Снял и повесил на гвоздь пальто. Вынул из саквояжа белоснежный, туго накрахмаленный халат, накинул его на спинку стула, придвинув тот к топившейся печке, вымыл руки и долго грел их над плитой.
Поглядывая на маму из-под седых бровей, ворчливо произнёс:
— Мамаши, как наседки, бросаются к ребёнку с порога и кудахчут. От матери к больному малышу должна идти волна тепла. Обычного тепла, не только душевного. Хорошо прогрейтесь, подходите с улыбкой — это тоже лекарство.
Мама вспомнила, как Федосья Купранова выгнала из нашей комнаты рыдающую Уляшу: «Геть видселя! Не вмерла же! Геть из хаты, не реви тута!»
Надев нагретый халат, доктор подошёл к кровати.
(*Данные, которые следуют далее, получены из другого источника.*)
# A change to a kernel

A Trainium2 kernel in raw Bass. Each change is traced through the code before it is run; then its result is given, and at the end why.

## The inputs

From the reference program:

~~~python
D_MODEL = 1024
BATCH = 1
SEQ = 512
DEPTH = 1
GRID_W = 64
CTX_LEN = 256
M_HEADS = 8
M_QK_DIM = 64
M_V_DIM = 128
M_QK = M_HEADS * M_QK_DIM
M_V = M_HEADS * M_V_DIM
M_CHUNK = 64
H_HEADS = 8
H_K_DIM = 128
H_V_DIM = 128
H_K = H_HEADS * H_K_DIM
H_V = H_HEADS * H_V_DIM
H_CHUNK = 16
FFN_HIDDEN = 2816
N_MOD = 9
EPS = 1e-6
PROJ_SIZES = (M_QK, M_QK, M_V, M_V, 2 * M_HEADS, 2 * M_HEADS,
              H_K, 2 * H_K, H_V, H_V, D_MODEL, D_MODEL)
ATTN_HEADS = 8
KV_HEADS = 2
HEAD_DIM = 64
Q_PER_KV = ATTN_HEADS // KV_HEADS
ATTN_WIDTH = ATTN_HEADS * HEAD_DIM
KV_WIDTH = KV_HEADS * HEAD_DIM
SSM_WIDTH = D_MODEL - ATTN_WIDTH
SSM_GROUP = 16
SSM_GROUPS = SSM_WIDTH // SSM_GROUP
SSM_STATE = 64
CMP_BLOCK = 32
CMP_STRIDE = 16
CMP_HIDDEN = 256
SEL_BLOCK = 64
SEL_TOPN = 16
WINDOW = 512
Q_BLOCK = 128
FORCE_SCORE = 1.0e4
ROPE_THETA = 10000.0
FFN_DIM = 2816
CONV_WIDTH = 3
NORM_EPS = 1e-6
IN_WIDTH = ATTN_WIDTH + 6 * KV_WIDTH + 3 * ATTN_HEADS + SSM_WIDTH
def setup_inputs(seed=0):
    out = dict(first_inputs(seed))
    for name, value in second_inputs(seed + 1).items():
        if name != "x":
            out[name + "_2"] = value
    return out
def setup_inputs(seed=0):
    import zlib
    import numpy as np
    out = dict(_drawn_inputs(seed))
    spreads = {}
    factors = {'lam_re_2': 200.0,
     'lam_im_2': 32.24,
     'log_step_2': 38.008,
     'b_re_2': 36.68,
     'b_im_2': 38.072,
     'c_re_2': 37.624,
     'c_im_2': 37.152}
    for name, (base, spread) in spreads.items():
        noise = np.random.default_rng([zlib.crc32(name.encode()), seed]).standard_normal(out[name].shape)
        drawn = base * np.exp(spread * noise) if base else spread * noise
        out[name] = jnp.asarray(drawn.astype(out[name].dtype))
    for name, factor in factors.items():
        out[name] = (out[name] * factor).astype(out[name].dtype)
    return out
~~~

— Ну, как тут наша больная?
Откинул одеяло, сел рядом, говоря что-то тихое, ласковое. Нежно поглаживая моё тельце, он проворковал:
— А теперь глазки откроем.
И глаза открылись на несколько секунд.
— Вот и славно. Сейчас язычок посмотрим.
Пальцы обхватили нижнюю челюсть. Врач напрягся. Быстро ощупал челюсть, ещё раз пробежался по левой стороне. Лицо его свирепело по мере того, как он ощупывал нос, лоб. Подняв рубашонку, он ловко перевернул меня на живот, одновременно снимая её. Очень красивые руки с пальцами пианиста бережно обследовали голову, прошлись по просвечивающим рёбрышкам, погладили спинку.
— Это что? — бешеным шёпотом спросил врач, кивая на проступившие на коже белые полосы. — Я вас спрашиваю, мадам любящая мамаша: как это называется?